Registro de performance El despojo (2019) con ex pobladoras en Villa San Luis, Las Condes.

De esa época también destaca la performance Sacer Dolor (2010), que realizó en la Iglesia Martin Luther, Colonia, Alemania, donde invitó a personas de la comunidad a donar copas de vidrio, brötchen (pancitos típicos alemanes) y a escribir una lista con los nombres de sus familiares, amigos sufrientes y víctimas de abuso sexual por parte de religiosos. Esa lista fue transcrita en un largo paño blanco, mientras que las copas llenas de sangre animal se dispusieron en el altar sobre un mantel blanco. En un momento, la artista tiró fuertemente del mantel y las copas volaron quebrándose en mil pedazos sobre el piso. También, en 2013, realiza Das fremde, en Galería 0 de Colonia, donde encarna lo extraño, foráneo y desconocido vestida con un niqab negro y dibujando con un clavo mil hojas de papel que rasga durante horas.

“En Alemania hay un nivel de violencia hacia la mujer tremendo, pero la diferencia está en que se oculta, en que es un tema tabú y se guarda debajo de la alfombra. El otro tema es el de las etnias, de los extranjeros, las extranjeras, como las musulmanas, porque eso lo ves en la calle. Acá rara vez se ve, pero allá ves muchas mujeres con sus burkas o sus niqabs en la calle y muchas veces son agredidas también por neonazis. También conocí algunas inmigrantes que venían de Polonia, de la zona oriental de Europa, que eran engañadas y traídas a la fuerza, se les quitaba su pasaporte y eran prostituidas. Todas esas realidades me conmueven”, cuenta Janet.

De vuelta en Chile, en 2014, la artista retomó su trabajo en el país con acciones más personales y otras que remiten a comunidades ajenas, pero que, en su opinión, necesitan ser visibilizadas. Así nacen obras como Nemeln, donde indagó en la negación del idioma y cultura mapuche, y El reflejo, donde se preguntó por la falta de empatía hacia los inmigrantes, ambas presentadas en el Museo de la Memoria en 2015. En 2019, realizó la obra El despojo, que explora en la violación al derecho a la vivienda a partir del caso del desalojo de los expobladores de la Villa San Luis, un proyecto de vivienda social en medio de la comuna de Las Condes, que impulsó el gobierno de Salvador Allende.

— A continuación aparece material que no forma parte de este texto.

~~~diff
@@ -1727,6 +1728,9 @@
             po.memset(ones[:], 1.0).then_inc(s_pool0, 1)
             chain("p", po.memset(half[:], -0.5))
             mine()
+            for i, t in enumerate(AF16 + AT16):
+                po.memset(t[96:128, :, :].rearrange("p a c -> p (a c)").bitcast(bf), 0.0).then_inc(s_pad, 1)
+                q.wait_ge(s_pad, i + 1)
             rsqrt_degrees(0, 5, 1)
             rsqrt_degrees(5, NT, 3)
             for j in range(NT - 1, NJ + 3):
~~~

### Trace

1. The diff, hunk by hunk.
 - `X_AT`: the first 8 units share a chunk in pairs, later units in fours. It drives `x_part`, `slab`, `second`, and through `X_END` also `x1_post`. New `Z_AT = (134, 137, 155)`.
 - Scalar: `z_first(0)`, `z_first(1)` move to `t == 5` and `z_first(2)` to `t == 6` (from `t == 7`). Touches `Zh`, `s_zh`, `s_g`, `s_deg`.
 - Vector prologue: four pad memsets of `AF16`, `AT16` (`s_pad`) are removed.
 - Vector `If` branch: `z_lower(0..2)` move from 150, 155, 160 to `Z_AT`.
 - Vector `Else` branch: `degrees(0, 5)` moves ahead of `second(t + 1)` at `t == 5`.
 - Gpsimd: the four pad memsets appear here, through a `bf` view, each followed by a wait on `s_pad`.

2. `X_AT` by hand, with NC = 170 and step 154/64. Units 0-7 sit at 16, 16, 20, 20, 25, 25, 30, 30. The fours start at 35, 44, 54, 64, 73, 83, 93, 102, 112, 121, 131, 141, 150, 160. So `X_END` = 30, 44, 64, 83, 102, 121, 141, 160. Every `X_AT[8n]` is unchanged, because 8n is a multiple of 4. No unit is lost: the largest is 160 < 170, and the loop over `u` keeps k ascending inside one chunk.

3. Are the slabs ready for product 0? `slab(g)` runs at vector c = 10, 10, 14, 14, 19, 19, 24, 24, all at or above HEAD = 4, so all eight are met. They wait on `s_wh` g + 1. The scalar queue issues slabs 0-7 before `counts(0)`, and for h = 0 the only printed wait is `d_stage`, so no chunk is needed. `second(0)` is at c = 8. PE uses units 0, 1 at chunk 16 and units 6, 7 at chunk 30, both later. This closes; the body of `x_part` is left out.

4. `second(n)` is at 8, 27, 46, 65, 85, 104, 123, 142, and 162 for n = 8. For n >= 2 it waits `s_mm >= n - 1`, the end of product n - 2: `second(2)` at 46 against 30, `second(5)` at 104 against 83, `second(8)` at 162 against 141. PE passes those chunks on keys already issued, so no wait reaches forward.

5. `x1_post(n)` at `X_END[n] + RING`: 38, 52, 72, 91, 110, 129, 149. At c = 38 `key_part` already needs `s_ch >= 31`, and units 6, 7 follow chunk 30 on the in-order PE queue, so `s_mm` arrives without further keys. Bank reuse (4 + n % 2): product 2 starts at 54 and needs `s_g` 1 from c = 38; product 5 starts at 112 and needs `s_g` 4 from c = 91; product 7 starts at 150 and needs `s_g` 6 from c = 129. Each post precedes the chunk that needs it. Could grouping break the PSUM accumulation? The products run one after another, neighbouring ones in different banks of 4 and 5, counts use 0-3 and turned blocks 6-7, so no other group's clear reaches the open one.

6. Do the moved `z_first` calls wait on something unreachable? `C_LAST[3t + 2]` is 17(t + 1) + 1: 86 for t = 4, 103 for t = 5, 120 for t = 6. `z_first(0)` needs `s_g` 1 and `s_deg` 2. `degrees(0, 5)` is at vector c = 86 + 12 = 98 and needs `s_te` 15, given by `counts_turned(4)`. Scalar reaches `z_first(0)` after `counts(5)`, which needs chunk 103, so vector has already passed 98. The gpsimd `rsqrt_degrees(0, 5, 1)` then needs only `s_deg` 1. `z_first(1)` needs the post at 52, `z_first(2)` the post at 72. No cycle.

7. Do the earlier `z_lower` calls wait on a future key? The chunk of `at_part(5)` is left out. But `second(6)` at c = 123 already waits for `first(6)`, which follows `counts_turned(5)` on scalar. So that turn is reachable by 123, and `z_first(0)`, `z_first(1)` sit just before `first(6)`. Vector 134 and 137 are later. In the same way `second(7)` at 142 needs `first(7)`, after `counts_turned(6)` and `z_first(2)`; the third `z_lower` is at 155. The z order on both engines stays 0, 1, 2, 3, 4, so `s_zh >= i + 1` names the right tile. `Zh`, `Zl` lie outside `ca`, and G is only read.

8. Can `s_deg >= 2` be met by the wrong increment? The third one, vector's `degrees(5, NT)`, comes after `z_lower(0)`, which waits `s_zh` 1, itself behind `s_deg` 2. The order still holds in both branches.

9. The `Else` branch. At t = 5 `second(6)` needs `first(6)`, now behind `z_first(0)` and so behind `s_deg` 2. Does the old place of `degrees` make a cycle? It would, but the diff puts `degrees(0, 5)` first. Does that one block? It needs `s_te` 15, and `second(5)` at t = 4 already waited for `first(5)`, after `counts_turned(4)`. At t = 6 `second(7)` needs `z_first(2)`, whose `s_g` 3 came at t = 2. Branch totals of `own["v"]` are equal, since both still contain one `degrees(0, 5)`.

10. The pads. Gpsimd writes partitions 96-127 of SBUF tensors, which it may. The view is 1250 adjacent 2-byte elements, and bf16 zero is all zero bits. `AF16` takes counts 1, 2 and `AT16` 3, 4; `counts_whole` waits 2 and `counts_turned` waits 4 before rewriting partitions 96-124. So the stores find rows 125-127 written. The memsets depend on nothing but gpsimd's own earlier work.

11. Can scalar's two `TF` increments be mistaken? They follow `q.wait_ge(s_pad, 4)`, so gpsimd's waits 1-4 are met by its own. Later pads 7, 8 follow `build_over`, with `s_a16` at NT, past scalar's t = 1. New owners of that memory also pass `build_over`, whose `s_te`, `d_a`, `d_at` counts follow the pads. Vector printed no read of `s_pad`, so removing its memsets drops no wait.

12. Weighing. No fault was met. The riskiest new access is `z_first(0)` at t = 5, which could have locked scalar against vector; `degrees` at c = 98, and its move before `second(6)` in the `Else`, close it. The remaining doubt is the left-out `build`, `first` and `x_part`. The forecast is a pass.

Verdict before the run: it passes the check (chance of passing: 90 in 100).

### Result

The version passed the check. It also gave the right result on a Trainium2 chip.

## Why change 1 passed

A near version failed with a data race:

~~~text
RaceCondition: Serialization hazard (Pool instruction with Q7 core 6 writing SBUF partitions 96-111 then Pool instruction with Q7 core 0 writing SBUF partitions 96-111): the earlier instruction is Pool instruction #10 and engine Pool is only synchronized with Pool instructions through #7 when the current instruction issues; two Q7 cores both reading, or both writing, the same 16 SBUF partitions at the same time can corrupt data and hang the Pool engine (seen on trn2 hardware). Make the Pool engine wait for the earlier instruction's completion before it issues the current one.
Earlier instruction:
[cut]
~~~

Un año antes, Toro había realizado la instalación La torre vive, en la fachada de la torre Villavicencio, a un costado del Centro Cultural Gabriela Mistral, donde colgó elementos cotidianos como ropa, lámparas, juguetes y muebles, para hablar sobre la memoria colectiva de un espacio “que está vacío y desperdiciado”.

¿Cómo han afectado en tu obra los últimos procesos políticos que ha vivido Chile?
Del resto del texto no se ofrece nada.